Record set section start

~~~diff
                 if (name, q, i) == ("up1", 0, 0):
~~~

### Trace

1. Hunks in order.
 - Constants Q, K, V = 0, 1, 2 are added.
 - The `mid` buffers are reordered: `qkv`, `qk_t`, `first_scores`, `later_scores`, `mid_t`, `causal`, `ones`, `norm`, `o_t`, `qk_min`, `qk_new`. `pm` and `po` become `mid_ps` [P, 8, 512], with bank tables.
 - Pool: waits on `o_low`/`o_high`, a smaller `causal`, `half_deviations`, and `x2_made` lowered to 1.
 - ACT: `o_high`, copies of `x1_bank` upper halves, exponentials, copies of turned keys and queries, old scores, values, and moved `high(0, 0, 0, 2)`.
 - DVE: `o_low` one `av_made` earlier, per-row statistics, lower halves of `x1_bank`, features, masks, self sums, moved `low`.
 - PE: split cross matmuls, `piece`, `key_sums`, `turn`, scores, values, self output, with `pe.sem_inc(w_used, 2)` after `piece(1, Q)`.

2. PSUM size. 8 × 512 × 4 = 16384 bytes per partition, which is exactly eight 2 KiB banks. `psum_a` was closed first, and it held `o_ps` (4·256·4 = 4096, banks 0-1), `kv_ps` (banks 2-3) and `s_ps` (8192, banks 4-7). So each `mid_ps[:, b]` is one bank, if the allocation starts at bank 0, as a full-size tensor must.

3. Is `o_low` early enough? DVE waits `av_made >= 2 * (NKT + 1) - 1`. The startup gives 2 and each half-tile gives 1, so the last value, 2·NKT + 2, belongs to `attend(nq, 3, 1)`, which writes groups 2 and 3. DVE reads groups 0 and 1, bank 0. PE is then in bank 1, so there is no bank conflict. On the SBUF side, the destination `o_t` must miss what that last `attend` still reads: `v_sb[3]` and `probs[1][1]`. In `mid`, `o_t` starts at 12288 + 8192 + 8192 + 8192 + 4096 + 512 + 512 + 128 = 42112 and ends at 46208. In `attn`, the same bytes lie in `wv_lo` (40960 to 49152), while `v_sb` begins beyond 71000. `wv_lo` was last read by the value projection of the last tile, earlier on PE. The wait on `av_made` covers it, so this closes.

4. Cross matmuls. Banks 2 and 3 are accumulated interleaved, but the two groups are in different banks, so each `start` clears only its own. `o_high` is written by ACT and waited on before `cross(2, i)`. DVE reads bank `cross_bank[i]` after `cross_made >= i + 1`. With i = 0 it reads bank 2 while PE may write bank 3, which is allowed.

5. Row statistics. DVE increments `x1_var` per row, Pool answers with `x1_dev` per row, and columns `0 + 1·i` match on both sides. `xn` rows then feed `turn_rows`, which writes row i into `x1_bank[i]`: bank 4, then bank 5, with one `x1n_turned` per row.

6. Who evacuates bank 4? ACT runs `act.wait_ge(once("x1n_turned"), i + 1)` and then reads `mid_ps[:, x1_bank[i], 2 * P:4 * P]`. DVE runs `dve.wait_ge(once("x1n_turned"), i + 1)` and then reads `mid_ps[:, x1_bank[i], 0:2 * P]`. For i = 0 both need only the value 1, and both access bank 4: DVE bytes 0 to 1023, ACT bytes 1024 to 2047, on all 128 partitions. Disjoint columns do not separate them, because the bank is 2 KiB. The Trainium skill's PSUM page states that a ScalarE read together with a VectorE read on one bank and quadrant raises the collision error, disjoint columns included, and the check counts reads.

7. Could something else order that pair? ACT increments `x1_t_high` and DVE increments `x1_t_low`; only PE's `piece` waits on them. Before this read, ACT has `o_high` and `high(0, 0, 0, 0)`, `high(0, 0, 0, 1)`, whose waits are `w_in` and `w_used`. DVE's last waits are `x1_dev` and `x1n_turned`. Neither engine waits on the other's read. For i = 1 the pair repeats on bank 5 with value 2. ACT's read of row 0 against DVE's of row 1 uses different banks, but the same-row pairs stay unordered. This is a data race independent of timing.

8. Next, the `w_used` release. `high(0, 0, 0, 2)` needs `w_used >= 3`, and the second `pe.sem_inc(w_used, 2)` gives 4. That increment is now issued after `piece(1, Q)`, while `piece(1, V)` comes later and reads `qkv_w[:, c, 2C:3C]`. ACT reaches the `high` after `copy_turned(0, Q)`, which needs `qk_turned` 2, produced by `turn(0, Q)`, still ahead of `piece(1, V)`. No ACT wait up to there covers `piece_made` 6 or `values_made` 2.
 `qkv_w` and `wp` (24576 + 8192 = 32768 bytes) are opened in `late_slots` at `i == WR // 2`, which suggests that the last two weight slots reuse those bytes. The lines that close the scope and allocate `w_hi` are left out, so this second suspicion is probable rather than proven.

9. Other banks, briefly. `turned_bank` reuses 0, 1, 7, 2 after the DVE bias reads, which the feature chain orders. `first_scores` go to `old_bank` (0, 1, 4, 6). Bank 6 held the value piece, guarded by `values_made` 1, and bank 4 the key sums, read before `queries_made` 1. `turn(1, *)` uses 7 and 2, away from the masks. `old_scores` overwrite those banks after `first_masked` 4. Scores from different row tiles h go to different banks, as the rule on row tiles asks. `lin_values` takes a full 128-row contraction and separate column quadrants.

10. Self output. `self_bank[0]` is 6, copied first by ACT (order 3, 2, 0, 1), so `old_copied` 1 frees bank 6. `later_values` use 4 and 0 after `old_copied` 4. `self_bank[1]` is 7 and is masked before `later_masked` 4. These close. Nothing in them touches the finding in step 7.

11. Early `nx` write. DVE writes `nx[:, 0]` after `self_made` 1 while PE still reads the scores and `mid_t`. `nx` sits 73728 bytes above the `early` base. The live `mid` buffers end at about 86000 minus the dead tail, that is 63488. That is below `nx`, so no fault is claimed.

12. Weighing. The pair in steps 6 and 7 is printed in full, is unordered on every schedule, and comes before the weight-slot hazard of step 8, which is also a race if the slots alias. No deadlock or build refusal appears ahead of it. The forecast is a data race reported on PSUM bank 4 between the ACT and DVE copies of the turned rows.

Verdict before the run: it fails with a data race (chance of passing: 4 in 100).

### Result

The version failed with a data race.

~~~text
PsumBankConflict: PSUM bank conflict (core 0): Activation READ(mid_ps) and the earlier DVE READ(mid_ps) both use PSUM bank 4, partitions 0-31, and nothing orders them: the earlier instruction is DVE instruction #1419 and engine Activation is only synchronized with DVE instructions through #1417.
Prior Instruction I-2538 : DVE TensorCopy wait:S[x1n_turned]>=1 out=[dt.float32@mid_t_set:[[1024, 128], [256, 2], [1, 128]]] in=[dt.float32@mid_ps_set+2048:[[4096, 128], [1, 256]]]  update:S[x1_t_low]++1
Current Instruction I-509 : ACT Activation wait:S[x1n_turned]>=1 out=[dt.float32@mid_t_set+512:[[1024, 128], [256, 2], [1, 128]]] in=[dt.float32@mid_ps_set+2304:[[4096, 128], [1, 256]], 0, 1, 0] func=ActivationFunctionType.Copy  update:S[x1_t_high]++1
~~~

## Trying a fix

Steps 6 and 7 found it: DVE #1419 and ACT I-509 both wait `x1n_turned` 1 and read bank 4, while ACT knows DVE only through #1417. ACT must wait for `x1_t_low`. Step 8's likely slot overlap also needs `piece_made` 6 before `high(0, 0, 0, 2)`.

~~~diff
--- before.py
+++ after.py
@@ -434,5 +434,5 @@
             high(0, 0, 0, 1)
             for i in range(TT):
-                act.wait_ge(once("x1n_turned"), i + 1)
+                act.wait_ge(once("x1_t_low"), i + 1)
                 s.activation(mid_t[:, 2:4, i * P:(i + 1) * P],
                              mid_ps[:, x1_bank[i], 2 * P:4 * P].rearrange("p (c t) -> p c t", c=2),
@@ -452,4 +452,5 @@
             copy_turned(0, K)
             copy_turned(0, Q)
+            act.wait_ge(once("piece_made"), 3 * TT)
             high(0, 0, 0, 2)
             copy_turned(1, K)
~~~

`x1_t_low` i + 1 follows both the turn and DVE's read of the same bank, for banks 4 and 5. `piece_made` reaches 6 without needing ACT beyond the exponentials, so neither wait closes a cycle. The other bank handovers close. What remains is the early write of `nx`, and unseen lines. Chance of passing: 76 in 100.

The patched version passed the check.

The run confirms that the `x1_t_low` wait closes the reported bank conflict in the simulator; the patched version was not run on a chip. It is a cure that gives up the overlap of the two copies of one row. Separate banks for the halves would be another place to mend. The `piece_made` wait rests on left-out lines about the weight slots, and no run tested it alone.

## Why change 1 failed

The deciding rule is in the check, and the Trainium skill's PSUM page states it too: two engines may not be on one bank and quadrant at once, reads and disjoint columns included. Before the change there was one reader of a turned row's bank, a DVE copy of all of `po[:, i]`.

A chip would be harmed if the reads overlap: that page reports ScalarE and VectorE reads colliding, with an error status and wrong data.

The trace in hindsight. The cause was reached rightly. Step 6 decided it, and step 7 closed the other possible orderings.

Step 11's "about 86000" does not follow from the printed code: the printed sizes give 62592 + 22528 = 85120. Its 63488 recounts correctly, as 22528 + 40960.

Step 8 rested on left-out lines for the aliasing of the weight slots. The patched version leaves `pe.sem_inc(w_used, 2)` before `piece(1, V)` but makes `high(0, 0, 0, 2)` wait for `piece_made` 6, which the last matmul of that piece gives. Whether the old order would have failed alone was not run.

Record set section end

■ Exercise requirements ■
The lines to return begin at the first line of the records and end at the line holding "halves, exponentials, copies"; please return them exactly, including both, and nothing beyond.

■ Response area ■
~~~diff
                 if (name, q, i) == ("up1", 0, 0):
~~~

### Trace

1. Hunks in order.
 - Constants Q, K, V = 0, 1, 2 are added.
 - The `mid` buffers are reordered: `qkv`, `qk_t`, `first_scores`, `later_scores`, `mid_t`, `causal`, `ones`, `norm`, `o_t`, `qk_min`, `qk_new`. `pm` and `po` become `mid_ps` [P, 8, 512], with bank tables.
 - Pool: waits on `o_low`/`o_high`, a smaller `causal`, `half_deviations`, and `x2_made` lowered to 1.
 - ACT: `o_high`, copies of `x1_bank` upper halves, exponentials, copies of turned keys and queries, old scores, values, and moved `high(0, 0, 0, 2)`.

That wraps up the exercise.